Reproduce the entries below exactly, but only from the line containing "key_copy(0, 1)" to the line containing "prv = after(m, p, -1)", inclusive.

[Excerpts from a dataset]
▼

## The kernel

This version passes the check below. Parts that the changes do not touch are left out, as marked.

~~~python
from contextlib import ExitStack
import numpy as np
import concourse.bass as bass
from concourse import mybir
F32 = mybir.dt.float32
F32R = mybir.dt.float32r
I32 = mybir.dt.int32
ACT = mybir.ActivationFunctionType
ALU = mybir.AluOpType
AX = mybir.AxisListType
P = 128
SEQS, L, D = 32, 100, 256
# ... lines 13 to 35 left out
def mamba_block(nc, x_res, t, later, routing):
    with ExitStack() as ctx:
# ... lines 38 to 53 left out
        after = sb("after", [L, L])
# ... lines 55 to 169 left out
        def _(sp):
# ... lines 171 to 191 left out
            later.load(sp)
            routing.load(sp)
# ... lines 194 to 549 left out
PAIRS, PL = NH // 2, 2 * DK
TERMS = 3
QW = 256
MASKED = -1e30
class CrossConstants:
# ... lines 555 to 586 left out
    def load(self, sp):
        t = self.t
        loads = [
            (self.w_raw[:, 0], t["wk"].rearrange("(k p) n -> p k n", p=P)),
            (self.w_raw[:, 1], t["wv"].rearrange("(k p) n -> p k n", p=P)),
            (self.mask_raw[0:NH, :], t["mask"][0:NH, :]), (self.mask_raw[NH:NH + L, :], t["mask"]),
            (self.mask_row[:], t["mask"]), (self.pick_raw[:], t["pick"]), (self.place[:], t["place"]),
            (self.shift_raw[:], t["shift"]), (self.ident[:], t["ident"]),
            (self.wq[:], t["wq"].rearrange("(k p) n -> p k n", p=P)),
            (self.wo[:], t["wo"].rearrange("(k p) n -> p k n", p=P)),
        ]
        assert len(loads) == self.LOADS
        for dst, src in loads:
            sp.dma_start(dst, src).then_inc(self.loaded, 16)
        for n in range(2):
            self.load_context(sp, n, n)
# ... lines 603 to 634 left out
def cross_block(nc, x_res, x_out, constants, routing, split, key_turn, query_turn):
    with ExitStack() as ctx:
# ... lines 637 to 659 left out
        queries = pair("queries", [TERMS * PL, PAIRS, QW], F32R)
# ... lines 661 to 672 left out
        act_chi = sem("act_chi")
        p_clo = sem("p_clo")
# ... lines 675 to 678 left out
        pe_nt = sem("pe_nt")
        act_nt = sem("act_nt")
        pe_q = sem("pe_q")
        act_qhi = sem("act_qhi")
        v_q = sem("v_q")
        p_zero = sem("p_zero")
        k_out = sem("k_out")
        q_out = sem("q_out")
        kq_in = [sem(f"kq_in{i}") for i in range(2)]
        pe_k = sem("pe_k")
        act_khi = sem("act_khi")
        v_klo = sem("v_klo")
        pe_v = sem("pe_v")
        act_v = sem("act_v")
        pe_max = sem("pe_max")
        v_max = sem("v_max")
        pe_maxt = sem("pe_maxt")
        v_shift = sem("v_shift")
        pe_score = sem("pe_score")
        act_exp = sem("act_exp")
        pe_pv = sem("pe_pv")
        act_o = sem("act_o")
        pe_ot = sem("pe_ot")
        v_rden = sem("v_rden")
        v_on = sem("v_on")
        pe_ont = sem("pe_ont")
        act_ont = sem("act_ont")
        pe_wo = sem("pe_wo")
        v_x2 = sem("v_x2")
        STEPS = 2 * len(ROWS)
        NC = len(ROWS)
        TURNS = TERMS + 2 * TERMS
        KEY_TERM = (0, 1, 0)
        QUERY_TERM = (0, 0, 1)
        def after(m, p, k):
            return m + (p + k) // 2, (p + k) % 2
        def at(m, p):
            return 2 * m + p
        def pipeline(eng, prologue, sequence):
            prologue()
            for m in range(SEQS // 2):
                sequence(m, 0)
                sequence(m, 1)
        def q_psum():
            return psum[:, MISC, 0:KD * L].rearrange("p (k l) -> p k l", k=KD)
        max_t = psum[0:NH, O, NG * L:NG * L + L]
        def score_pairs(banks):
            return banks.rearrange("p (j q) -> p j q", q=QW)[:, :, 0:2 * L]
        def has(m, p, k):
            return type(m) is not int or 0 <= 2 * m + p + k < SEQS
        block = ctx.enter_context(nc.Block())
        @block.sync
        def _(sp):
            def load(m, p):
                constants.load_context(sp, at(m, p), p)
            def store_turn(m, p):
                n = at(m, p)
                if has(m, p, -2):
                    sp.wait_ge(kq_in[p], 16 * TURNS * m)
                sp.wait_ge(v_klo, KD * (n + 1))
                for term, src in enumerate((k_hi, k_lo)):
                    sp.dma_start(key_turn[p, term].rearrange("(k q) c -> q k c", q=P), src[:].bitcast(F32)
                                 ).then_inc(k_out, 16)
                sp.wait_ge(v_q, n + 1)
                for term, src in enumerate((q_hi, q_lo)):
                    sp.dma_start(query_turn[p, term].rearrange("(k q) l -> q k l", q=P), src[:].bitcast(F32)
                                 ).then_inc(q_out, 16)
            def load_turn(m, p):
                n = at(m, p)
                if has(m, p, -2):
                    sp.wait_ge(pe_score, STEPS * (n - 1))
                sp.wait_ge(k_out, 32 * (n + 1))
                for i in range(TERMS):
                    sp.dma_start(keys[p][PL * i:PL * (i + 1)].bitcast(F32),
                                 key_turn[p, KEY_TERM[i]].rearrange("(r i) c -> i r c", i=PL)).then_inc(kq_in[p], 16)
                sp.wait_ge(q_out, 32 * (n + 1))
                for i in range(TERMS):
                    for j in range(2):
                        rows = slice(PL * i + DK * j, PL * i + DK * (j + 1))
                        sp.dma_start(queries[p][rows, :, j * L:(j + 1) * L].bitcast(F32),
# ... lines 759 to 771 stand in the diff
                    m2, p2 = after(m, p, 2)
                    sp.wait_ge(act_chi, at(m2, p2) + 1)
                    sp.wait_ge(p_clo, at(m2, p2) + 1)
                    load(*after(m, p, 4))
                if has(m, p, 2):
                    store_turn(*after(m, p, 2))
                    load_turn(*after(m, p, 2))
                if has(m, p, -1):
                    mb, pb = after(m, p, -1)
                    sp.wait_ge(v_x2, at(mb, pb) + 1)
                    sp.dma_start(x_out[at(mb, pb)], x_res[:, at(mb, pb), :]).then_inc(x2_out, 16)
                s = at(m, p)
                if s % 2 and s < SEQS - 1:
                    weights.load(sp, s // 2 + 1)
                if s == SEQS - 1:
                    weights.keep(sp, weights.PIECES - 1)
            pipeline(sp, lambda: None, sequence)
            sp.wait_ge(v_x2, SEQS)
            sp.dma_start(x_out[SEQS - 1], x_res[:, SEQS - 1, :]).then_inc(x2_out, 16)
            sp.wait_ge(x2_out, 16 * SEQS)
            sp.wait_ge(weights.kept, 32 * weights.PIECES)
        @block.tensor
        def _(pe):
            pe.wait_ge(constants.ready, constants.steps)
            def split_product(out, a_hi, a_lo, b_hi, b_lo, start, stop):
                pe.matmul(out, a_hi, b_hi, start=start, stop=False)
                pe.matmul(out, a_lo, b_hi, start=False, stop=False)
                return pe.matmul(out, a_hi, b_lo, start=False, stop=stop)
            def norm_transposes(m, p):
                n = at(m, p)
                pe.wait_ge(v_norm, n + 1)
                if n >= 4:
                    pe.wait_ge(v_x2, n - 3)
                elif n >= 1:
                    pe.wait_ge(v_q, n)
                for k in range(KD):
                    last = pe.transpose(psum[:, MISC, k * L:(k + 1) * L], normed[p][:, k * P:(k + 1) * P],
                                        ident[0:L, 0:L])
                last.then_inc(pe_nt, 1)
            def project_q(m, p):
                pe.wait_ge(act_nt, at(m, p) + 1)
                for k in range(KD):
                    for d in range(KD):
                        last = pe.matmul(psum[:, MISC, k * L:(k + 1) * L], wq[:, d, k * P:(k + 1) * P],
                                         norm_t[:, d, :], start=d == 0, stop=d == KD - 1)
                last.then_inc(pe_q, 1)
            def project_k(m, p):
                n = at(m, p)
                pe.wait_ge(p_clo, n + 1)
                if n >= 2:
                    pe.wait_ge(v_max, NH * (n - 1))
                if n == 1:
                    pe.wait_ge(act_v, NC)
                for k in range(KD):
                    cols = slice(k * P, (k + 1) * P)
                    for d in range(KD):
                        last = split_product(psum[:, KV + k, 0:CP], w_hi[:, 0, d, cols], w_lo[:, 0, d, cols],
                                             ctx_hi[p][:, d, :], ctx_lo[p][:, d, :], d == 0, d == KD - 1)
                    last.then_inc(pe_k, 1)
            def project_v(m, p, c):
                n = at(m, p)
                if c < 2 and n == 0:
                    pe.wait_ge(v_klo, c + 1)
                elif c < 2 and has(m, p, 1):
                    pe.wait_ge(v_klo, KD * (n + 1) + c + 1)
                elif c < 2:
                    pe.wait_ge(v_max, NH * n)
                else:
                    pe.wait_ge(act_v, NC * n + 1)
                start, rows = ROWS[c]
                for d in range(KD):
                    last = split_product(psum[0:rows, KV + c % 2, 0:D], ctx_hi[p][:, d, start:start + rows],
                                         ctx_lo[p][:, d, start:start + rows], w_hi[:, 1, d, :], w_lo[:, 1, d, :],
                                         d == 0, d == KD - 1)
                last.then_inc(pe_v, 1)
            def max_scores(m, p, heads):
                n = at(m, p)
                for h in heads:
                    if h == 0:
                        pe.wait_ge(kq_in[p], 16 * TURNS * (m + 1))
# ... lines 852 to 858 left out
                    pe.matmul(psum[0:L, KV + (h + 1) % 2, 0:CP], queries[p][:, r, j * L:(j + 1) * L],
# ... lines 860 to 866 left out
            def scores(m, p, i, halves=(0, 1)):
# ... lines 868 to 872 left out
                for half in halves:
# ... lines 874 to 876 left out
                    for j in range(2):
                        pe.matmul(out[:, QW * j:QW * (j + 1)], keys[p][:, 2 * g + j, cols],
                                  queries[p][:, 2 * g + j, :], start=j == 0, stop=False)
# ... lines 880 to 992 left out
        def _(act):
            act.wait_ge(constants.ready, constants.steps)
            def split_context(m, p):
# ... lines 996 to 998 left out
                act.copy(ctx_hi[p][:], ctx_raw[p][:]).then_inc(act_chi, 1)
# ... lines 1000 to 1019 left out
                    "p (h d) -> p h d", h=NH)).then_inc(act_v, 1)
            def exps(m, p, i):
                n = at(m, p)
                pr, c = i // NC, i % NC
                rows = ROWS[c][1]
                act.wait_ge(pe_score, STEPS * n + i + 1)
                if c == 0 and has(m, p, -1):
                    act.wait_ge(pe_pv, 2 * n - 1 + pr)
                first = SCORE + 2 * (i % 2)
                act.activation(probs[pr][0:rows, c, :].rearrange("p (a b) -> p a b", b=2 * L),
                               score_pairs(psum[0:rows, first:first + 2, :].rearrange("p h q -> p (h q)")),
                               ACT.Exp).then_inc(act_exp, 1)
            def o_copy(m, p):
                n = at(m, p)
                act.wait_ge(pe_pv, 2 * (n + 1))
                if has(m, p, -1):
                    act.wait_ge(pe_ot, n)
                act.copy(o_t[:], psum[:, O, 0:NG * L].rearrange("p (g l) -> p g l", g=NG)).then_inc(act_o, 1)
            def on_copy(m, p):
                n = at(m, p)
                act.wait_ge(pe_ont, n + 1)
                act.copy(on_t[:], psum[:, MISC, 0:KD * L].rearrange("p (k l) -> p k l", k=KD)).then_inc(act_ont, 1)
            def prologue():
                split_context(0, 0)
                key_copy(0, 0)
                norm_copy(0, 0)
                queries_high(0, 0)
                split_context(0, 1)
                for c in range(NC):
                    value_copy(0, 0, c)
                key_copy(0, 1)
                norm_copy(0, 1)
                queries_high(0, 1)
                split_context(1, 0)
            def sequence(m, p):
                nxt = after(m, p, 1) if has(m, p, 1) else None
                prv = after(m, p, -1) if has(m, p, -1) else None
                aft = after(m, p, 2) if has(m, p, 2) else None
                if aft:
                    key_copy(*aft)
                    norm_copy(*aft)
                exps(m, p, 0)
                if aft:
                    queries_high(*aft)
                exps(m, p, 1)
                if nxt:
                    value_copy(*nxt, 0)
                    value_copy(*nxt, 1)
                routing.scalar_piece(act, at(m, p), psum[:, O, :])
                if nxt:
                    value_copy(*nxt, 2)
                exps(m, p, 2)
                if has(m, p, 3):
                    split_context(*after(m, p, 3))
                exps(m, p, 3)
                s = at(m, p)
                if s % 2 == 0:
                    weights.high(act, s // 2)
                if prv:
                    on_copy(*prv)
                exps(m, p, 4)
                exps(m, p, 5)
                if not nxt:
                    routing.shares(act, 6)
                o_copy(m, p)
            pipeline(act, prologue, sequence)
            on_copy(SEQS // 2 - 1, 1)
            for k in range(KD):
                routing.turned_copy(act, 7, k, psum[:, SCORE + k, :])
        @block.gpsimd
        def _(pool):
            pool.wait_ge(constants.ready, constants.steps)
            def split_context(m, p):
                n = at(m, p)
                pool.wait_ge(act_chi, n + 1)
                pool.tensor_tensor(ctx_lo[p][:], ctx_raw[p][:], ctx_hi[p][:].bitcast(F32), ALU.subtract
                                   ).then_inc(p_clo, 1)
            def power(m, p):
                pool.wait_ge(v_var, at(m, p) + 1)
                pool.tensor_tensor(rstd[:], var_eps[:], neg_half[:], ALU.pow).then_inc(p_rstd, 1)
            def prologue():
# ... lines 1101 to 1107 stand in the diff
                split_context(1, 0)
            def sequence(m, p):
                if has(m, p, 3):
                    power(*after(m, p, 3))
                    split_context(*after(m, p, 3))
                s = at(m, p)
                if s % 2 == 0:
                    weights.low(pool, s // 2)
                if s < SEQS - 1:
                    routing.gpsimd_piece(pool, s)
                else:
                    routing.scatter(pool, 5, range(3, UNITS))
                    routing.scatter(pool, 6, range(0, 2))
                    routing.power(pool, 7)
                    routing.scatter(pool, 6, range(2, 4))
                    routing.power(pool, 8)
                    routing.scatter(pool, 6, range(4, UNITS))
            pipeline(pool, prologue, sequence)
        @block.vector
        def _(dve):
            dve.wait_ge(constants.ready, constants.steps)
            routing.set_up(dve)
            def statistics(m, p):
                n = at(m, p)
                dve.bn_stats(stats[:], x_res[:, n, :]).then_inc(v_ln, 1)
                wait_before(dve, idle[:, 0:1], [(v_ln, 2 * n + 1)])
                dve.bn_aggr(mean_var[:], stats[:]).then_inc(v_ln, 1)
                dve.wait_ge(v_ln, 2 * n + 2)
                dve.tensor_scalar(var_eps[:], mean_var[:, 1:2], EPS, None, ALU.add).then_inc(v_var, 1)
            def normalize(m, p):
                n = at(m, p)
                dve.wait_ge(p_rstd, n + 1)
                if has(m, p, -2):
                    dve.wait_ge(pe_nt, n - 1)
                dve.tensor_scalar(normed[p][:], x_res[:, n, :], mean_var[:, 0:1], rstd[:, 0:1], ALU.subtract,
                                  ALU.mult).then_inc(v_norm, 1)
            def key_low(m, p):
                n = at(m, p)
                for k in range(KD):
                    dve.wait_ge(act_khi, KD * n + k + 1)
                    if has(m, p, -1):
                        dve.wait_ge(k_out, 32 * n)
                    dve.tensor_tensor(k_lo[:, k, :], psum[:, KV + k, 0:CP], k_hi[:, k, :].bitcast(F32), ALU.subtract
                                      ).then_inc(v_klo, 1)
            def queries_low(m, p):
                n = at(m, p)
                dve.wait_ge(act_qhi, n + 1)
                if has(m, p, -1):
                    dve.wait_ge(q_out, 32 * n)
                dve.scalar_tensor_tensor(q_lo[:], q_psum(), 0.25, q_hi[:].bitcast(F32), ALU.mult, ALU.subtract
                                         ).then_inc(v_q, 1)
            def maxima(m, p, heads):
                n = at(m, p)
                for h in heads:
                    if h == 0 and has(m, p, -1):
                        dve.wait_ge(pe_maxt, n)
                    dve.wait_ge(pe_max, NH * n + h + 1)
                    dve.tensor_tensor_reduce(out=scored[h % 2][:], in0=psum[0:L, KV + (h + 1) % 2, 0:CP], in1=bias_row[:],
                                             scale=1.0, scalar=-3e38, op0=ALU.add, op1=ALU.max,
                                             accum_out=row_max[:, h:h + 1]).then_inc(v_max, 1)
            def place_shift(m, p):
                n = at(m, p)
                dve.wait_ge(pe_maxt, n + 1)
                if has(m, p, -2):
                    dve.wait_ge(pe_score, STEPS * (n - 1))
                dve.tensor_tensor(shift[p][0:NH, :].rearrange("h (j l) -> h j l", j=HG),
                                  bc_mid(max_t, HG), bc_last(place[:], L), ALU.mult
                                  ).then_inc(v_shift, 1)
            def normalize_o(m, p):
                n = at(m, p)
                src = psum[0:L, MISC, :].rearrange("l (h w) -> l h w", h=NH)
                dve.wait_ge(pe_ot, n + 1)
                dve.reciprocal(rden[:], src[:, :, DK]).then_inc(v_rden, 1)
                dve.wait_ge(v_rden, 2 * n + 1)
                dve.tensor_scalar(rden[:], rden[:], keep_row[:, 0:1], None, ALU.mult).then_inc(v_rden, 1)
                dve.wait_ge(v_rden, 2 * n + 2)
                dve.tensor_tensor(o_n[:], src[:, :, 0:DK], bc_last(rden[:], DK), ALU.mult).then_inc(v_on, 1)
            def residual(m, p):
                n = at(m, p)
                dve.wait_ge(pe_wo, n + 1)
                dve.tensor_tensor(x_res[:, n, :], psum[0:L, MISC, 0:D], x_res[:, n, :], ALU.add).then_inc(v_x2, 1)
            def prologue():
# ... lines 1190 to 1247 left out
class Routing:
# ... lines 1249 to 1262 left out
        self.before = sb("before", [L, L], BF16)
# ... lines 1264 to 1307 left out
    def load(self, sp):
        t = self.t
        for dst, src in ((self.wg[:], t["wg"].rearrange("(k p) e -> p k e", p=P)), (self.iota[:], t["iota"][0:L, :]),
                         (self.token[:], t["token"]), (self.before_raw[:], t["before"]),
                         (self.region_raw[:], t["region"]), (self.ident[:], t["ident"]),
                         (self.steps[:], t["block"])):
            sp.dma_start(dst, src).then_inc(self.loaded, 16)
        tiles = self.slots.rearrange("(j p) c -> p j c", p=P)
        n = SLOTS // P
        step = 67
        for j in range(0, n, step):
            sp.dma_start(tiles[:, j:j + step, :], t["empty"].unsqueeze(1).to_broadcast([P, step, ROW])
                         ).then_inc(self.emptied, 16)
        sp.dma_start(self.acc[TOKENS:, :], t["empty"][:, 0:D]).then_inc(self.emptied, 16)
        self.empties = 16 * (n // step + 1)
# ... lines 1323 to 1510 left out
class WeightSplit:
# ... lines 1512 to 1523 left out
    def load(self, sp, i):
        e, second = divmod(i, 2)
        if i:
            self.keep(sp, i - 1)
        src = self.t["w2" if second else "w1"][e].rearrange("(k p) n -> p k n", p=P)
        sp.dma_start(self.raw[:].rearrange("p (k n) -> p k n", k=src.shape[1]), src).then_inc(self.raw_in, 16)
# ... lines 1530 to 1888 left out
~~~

▲

-- EXERCISE OUTPUT --
                key_copy(0, 1)
                norm_copy(0, 1)
                queries_high(0, 1)
                split_context(1, 0)
            def sequence(m, p):
                nxt = after(m, p, 1) if has(m, p, 1) else None
                prv = after(m, p, -1) if has(m, p, -1) else None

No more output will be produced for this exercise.